:: Source records
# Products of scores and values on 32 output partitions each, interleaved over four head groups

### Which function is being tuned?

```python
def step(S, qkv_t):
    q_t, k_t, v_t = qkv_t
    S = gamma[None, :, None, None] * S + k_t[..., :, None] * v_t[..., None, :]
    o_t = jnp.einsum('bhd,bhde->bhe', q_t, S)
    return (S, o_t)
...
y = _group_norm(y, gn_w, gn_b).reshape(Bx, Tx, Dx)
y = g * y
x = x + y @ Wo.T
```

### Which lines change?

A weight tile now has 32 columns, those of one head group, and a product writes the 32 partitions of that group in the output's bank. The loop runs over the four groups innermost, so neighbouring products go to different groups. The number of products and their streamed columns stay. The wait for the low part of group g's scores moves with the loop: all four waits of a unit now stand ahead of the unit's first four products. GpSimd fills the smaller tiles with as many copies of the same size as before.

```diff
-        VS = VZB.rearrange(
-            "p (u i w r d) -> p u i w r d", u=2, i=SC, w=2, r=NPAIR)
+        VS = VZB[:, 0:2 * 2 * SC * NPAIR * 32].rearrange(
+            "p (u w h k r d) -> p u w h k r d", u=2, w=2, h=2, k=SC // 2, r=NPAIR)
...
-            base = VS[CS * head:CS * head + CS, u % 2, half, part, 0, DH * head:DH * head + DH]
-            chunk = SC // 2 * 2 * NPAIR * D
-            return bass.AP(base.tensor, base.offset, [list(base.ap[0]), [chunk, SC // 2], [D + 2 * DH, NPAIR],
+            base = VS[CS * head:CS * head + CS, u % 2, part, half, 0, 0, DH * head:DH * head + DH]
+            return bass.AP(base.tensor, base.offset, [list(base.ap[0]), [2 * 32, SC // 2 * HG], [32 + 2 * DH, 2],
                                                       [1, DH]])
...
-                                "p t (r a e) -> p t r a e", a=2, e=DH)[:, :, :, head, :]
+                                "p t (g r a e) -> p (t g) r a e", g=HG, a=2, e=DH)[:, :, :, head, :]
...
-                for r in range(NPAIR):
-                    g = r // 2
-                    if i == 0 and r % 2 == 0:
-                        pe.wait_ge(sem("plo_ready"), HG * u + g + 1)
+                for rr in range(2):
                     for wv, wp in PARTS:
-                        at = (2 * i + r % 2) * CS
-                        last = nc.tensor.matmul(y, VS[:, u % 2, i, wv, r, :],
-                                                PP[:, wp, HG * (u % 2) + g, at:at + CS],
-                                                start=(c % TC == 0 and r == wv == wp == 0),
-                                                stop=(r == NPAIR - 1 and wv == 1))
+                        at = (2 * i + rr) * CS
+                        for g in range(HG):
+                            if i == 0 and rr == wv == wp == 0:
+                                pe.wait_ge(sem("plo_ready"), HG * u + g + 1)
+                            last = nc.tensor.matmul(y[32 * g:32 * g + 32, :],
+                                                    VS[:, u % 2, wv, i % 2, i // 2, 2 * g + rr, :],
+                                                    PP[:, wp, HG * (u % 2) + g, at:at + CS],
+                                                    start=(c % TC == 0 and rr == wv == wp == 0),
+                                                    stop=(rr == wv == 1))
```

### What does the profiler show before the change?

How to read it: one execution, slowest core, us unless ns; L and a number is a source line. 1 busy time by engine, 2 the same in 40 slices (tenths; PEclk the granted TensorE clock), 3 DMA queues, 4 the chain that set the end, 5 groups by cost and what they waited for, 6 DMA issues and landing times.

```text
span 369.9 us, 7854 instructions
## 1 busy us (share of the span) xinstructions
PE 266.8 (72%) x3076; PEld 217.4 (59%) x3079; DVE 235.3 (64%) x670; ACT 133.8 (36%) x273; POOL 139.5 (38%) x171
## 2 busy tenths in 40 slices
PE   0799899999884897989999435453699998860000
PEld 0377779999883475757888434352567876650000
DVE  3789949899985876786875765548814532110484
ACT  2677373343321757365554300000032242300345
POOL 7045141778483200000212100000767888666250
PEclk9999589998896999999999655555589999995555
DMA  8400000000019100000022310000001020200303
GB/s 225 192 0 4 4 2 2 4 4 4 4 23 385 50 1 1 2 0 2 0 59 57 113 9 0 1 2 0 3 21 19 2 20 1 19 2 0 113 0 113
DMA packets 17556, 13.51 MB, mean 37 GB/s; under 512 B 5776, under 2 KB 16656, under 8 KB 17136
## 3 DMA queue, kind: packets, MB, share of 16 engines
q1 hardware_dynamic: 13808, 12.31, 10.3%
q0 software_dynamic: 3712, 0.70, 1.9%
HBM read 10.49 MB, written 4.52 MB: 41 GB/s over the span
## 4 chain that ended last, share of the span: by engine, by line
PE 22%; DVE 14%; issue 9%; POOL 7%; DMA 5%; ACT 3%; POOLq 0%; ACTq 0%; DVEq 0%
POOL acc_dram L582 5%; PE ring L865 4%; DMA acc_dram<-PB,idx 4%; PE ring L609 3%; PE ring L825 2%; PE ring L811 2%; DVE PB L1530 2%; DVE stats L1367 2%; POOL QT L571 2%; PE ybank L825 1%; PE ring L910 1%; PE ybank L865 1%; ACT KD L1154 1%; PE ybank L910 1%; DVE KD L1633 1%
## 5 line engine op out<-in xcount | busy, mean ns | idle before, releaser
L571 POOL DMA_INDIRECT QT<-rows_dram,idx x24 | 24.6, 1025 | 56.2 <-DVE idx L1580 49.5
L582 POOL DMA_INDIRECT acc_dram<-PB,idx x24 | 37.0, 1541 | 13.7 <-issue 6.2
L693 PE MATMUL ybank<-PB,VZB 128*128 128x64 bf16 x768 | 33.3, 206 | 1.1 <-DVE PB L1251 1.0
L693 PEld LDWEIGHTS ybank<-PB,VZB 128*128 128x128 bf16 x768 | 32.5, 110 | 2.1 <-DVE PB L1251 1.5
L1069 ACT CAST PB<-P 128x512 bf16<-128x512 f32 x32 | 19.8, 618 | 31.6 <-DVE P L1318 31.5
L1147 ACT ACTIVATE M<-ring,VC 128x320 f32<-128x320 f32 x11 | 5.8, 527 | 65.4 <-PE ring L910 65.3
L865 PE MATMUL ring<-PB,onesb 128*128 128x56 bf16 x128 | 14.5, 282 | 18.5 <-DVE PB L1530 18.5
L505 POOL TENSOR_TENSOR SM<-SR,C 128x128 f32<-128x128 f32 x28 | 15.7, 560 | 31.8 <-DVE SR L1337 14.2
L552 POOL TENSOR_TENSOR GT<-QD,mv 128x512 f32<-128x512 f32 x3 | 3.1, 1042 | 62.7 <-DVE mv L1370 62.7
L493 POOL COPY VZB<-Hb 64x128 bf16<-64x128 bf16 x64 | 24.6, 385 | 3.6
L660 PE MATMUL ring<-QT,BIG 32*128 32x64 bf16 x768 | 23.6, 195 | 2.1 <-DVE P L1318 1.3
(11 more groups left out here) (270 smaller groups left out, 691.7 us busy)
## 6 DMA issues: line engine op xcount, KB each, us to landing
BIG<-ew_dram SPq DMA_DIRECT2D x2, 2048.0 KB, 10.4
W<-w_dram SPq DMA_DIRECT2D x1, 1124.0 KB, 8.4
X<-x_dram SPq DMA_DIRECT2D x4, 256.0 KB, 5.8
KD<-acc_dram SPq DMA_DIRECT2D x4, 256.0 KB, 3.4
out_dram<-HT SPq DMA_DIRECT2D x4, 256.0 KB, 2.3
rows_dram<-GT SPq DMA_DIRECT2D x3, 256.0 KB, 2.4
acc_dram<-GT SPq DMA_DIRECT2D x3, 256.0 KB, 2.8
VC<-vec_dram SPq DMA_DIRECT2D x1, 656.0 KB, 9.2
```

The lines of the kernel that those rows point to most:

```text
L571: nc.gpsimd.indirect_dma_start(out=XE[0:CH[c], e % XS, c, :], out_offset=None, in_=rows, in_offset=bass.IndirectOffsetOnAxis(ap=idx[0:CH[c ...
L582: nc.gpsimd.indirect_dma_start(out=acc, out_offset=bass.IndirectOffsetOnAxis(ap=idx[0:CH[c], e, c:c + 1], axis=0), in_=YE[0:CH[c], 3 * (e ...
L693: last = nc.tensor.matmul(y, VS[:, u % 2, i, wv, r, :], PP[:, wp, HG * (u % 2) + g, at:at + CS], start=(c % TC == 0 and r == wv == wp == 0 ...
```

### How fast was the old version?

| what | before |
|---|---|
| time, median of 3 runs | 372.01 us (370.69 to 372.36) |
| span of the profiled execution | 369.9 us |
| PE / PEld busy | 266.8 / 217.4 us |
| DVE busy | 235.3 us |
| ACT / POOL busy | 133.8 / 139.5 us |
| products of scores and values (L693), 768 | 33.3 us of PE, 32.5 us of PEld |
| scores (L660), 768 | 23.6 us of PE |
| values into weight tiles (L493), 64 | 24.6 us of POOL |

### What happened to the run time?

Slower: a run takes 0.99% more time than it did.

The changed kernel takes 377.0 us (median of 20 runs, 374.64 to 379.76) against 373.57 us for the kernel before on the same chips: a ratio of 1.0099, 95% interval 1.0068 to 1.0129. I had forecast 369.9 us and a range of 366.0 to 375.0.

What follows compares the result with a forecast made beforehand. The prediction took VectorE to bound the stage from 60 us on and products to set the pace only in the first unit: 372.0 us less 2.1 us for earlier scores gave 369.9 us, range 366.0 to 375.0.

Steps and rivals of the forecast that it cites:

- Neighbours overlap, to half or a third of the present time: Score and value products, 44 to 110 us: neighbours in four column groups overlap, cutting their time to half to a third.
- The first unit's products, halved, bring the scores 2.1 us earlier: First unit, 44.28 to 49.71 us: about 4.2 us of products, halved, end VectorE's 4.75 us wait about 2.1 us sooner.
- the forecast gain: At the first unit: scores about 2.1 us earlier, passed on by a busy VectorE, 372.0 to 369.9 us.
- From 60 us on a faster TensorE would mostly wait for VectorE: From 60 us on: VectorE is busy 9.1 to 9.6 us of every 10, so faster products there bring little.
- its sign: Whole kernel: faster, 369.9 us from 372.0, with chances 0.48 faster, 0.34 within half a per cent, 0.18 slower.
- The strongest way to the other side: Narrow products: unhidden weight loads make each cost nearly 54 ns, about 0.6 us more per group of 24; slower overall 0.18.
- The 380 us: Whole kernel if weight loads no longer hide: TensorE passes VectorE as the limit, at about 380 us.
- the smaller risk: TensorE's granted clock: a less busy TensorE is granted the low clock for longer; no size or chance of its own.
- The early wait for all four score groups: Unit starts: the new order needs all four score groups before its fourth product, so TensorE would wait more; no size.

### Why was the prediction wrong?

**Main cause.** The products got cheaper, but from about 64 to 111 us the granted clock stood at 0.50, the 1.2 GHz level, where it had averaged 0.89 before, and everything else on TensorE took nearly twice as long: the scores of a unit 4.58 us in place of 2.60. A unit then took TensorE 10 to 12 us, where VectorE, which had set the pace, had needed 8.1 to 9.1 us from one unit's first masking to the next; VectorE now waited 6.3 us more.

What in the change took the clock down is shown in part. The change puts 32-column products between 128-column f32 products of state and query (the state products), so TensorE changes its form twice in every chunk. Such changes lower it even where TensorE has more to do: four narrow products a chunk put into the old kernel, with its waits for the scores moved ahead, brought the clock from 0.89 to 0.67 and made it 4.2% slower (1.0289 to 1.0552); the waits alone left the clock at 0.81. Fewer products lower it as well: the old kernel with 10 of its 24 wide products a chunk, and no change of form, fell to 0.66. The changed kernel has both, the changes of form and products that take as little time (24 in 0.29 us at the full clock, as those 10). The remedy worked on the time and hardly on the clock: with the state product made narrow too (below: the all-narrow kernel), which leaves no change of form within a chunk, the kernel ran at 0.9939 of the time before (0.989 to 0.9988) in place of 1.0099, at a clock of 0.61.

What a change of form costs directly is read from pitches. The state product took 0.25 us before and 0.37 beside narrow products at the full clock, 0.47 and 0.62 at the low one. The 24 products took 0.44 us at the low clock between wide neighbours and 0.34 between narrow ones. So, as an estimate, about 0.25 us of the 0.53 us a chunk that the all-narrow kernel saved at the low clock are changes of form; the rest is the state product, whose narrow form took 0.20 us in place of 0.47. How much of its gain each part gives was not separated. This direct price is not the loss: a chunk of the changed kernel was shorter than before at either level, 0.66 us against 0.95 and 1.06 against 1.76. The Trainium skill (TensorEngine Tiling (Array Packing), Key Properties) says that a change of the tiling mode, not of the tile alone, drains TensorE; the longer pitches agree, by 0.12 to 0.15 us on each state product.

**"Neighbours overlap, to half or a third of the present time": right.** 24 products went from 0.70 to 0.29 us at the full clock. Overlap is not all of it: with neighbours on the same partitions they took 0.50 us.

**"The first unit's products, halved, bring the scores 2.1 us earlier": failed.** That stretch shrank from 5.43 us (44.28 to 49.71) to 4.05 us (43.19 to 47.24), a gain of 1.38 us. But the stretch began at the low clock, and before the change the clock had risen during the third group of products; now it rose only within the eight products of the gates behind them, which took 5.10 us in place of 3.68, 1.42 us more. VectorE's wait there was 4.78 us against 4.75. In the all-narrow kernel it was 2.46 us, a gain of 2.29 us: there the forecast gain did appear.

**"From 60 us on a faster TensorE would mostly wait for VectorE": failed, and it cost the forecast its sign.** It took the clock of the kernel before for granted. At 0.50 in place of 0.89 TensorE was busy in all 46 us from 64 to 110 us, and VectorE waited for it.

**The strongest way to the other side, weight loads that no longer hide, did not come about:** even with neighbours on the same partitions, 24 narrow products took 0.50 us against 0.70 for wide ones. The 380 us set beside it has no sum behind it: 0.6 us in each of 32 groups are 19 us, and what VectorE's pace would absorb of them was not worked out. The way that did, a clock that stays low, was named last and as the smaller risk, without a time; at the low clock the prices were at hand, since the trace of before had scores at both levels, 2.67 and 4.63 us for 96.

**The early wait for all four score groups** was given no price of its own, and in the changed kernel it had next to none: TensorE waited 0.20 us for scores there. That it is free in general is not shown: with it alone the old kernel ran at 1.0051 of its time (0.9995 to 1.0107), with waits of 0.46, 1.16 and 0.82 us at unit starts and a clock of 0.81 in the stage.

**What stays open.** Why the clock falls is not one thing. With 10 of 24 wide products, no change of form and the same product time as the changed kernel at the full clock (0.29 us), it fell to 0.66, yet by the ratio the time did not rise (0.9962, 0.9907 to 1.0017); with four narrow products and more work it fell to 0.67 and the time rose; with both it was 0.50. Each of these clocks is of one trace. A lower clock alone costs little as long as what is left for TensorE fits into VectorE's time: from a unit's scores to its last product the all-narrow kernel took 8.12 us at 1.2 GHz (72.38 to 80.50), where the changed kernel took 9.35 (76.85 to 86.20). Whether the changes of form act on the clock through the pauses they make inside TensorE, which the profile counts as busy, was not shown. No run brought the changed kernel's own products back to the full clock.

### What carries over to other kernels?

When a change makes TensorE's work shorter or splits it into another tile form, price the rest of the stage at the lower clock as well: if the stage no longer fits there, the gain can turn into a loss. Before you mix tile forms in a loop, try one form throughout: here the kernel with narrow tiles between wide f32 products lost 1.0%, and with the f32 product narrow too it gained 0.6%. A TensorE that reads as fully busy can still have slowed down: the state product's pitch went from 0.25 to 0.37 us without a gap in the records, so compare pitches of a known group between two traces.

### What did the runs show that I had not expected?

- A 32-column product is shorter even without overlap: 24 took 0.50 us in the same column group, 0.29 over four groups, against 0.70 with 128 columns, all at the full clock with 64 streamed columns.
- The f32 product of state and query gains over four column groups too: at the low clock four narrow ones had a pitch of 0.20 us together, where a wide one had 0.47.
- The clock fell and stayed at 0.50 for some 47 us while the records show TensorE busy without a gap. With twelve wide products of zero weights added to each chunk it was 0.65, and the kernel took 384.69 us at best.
::::
- [What is required]
Where the string "query" occurs in the data, return the whole line.

- [Exercise answer]
What in the change took the clock down is shown in part. The change puts 32-column products between 128-column f32 products of state and query (the state products), so TensorE changes its form twice in every chunk. Such changes lower it even where TensorE has more to do: four narrow products a chunk put into the old kernel, with its waits for the scores moved ahead, brought the clock from 0.89 to 0.67 and made it 4.2% slower (1.0289 to 1.0552); the waits alone left the clock at 0.81. Fewer products lower it as well: the old kernel with 10 of its 24 wide products a chunk, and no change of form, fell to 0.66. The changed kernel has both, the changes of form and products that take as little time (24 in 0.29 us at the full clock, as those 10). The remedy worked on the time and hardly on the clock: with the state product made narrow too (below: the all-narrow kernel), which leaves no change of form within a chunk, the kernel ran at 0.9939 of the time before (0.989 to 0.9988) in place of 1.0099, at a clock of 0.61.
- The f32 product of state and query gains over four column groups too: at the low clock four narrow ones had a pitch of 0.20 us together, where a wide one had 0.47.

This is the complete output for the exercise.